[Excerpts from a dataset]
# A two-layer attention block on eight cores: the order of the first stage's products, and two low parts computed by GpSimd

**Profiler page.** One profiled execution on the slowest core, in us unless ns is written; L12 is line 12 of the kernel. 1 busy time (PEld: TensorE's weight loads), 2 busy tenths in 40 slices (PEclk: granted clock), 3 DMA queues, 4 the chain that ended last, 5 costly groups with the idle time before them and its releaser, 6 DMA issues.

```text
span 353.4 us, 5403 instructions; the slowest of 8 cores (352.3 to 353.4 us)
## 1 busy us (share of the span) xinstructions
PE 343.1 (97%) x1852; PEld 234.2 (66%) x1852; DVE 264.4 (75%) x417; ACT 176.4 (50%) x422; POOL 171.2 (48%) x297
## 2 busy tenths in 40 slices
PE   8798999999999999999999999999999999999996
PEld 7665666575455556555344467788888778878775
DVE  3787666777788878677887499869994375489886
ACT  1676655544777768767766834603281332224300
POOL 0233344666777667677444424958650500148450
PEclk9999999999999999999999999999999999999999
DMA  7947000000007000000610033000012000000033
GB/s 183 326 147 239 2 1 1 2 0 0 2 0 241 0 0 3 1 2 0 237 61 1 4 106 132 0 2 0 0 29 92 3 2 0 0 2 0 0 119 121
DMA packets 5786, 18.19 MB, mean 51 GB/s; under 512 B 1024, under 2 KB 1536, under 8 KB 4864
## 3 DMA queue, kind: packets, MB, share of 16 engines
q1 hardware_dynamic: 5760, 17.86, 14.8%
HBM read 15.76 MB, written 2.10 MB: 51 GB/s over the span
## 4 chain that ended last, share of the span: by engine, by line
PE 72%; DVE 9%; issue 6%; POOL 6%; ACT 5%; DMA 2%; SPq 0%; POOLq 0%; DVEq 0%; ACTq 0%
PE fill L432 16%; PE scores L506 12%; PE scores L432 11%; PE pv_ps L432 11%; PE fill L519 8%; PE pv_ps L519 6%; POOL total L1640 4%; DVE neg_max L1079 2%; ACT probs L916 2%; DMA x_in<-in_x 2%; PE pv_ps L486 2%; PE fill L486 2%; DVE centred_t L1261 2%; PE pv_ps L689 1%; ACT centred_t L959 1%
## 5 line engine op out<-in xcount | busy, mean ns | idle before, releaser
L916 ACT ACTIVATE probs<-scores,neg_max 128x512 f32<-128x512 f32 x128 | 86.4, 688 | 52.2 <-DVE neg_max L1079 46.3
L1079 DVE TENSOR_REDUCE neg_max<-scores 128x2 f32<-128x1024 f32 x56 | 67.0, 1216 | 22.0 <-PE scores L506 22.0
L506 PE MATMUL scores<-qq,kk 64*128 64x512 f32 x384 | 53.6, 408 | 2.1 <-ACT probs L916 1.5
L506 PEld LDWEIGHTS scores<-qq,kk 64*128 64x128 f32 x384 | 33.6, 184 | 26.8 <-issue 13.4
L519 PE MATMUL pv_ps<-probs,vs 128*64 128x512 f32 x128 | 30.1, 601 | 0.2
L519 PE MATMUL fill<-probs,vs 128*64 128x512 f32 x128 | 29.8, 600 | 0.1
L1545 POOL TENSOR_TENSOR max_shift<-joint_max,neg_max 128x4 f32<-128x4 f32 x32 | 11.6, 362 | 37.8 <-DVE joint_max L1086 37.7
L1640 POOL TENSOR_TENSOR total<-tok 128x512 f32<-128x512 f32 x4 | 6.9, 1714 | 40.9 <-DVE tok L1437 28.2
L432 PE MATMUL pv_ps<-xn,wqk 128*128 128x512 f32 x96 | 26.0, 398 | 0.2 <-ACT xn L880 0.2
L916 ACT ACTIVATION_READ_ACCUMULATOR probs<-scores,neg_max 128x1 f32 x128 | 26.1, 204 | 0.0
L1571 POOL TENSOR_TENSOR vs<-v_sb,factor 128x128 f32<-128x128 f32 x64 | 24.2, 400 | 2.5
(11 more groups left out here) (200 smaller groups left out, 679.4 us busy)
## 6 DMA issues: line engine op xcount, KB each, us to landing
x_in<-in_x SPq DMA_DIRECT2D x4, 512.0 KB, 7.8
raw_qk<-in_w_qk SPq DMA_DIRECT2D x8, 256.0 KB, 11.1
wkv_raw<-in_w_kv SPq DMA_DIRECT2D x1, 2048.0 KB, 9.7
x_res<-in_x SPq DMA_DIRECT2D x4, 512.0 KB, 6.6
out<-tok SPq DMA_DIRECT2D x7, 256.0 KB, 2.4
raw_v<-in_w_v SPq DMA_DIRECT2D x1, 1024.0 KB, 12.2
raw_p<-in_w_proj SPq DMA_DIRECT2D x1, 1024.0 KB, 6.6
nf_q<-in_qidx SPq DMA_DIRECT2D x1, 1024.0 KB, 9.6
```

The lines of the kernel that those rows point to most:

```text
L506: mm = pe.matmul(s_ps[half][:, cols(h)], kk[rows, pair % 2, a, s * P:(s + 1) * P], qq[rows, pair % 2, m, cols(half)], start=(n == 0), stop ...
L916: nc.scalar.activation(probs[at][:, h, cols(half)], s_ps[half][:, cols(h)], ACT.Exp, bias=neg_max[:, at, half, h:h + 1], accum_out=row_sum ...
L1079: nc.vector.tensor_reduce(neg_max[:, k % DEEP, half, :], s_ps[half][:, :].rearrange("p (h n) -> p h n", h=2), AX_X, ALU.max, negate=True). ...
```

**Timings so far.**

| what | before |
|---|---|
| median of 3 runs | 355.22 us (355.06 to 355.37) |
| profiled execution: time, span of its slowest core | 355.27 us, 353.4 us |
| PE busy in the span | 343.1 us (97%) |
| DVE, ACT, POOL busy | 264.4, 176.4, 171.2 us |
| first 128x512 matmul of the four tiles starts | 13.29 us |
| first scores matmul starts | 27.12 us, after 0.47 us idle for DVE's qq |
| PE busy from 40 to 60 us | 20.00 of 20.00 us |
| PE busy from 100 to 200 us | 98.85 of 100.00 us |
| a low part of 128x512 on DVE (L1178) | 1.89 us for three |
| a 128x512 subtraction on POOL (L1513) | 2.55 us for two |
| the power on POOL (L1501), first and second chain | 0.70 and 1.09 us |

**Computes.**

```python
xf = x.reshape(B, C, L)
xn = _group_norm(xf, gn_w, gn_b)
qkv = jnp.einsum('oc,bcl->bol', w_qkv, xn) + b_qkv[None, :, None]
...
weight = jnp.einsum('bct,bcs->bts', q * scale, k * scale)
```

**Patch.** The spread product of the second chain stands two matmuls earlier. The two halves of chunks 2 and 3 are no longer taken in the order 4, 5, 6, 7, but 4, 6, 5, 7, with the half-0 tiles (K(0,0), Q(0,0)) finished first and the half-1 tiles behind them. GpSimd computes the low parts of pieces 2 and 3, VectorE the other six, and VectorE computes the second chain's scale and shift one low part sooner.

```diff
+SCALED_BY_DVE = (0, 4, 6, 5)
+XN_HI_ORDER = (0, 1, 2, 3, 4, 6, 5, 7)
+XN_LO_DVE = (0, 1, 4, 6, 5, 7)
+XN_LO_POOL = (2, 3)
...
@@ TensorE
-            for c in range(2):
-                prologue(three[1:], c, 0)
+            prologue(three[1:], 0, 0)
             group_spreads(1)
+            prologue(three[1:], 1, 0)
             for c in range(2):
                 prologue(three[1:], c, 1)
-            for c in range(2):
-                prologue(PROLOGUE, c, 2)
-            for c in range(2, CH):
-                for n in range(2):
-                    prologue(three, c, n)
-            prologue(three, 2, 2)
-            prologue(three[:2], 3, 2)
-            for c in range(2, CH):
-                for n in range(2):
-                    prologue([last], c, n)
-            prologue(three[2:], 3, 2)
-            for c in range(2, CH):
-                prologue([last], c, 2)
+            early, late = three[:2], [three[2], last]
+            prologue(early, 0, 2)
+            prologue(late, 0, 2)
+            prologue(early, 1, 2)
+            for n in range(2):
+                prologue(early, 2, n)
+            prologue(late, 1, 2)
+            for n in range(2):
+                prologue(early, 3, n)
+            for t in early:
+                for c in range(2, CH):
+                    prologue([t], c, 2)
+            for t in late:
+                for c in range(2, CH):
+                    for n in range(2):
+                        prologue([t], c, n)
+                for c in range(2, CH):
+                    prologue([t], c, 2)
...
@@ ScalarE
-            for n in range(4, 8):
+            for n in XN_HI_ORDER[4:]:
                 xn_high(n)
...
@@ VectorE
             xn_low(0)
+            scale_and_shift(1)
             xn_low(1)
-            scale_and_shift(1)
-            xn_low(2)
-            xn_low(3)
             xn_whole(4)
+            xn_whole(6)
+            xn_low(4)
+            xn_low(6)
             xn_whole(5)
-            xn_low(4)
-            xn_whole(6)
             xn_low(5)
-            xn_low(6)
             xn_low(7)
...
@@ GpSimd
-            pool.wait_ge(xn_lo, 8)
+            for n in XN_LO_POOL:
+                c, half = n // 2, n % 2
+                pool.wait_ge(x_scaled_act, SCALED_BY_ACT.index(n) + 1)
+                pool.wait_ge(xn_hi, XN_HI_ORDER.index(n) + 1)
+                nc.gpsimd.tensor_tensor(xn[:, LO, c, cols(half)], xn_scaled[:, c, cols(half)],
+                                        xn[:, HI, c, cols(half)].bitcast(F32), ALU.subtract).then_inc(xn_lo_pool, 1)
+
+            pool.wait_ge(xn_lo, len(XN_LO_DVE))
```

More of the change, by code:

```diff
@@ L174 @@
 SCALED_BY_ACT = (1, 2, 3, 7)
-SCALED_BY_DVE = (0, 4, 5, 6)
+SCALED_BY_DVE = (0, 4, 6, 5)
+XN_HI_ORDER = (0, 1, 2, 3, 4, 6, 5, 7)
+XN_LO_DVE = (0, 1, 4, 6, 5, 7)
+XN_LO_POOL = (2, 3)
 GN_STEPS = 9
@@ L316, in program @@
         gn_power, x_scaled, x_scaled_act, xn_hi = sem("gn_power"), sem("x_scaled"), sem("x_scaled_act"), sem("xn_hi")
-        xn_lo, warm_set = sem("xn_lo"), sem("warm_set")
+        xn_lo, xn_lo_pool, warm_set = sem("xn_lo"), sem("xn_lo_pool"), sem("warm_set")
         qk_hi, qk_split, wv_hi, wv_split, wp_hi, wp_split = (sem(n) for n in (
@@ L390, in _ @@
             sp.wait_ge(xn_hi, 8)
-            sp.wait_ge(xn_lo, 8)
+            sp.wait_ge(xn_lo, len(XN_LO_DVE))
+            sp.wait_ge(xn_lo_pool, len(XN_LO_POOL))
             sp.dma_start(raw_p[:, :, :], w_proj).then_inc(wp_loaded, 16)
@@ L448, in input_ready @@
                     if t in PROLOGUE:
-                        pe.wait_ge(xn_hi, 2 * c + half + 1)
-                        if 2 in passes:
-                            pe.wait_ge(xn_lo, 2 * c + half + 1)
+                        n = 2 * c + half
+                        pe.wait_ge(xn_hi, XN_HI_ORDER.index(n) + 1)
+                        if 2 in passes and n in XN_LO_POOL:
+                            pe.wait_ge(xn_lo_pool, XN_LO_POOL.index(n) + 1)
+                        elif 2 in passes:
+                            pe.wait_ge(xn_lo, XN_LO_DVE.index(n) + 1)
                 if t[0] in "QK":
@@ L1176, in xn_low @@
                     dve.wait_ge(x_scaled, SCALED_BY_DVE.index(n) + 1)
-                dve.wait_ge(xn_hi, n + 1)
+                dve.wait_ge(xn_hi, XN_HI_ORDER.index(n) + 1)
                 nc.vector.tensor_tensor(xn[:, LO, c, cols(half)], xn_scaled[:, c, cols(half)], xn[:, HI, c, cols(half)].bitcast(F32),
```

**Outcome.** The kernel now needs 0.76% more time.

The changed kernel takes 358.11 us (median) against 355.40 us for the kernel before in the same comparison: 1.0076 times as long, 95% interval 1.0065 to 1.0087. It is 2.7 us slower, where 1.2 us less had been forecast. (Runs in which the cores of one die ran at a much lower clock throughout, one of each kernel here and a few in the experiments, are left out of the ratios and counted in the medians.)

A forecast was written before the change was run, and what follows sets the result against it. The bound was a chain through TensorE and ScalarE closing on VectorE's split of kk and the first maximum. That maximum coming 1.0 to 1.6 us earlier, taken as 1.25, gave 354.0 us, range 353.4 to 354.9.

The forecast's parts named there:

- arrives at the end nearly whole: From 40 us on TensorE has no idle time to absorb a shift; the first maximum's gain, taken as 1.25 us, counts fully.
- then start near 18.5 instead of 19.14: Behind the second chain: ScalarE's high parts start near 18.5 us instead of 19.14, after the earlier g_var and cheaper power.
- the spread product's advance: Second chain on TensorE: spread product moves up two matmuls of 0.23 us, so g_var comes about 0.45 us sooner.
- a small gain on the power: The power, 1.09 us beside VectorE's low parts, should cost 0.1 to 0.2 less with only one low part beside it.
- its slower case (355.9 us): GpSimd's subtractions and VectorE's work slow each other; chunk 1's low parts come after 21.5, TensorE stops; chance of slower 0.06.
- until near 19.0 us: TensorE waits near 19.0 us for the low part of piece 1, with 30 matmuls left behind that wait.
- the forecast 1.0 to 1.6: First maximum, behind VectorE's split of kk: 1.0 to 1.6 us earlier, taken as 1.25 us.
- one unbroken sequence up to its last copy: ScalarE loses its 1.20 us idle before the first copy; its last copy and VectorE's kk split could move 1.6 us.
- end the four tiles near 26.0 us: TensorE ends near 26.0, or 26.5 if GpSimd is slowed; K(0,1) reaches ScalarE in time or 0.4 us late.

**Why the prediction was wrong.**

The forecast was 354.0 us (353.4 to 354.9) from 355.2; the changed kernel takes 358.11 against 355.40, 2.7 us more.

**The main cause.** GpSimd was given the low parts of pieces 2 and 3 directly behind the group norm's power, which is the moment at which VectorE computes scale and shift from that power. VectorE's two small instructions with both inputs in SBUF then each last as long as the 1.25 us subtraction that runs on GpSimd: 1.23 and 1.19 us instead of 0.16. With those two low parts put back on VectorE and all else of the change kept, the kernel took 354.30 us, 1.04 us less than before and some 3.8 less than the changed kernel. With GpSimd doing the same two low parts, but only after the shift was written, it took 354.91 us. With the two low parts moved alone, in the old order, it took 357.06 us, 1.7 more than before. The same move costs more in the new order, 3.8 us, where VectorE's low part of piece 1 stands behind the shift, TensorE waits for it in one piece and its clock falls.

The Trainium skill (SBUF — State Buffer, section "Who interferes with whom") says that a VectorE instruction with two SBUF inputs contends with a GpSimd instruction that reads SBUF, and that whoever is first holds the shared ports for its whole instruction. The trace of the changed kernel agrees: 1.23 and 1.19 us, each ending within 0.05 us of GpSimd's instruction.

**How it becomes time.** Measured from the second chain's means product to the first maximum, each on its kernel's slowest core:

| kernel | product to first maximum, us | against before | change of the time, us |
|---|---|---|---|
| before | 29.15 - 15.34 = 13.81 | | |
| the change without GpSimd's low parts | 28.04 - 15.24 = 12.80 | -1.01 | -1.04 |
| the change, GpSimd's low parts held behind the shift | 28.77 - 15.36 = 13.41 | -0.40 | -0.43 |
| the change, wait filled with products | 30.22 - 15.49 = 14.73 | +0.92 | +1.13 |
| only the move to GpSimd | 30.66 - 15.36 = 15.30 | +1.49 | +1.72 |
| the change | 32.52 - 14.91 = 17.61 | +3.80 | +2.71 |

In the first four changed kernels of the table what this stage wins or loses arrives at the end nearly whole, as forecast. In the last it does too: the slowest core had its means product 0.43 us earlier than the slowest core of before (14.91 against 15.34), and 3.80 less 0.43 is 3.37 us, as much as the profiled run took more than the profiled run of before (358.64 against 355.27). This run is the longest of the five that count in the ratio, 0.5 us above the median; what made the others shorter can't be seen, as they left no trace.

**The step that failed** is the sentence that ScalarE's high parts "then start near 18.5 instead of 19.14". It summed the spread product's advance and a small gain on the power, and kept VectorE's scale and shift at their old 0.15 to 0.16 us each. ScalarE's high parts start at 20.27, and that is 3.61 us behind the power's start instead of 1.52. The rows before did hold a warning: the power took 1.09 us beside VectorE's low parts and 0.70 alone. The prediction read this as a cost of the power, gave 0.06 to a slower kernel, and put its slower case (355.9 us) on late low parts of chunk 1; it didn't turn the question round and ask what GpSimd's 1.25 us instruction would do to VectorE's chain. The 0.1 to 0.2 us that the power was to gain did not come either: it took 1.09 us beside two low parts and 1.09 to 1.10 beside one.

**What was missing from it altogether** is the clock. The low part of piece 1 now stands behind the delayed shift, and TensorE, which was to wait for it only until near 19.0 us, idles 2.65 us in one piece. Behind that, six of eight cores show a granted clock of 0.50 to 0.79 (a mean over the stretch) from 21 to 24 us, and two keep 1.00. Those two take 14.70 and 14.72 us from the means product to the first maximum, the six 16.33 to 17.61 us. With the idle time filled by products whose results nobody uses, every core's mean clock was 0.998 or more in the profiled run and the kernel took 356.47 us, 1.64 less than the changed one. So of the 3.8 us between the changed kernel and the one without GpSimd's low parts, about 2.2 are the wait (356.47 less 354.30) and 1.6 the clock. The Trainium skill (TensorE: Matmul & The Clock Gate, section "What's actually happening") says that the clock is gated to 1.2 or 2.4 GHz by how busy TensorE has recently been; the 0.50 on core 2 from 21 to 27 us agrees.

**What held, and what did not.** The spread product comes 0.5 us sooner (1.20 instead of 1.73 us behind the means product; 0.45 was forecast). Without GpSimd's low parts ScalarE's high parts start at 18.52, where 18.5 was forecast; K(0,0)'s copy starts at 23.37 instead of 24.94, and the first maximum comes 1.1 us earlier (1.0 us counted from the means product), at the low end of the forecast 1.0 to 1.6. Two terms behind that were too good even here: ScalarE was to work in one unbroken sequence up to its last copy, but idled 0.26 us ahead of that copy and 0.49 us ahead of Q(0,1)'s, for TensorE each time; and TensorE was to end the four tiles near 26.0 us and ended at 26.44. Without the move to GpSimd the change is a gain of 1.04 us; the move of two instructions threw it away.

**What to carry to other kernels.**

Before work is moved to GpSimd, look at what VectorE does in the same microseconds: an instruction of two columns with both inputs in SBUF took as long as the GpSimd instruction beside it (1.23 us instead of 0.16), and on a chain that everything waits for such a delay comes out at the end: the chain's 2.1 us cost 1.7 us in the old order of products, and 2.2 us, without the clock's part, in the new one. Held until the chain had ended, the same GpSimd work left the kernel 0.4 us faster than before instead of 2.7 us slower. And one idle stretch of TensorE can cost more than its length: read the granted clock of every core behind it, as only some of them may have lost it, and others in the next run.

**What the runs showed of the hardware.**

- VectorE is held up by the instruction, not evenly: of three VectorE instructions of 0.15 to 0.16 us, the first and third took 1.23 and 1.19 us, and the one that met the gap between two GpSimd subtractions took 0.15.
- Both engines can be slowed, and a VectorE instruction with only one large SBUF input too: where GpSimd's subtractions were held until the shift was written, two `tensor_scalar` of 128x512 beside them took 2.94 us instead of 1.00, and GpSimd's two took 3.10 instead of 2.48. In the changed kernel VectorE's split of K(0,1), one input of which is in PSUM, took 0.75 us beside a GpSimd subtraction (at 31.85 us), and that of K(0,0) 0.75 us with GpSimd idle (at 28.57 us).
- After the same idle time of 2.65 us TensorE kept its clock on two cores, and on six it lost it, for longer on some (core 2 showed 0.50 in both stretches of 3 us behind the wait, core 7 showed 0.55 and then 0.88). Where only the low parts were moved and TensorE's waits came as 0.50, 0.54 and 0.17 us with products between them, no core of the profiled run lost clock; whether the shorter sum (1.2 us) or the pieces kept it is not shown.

_Exercise brief_:
In the records above, find every line that contains the word "packets" and copy it.

_Solution to this task_:
DMA packets 5786, 18.19 MB, mean 51 GB/s; under 512 B 1024, under 2 KB 1536, under 8 KB 4864
## 3 DMA queue, kind: packets, MB, share of 16 engines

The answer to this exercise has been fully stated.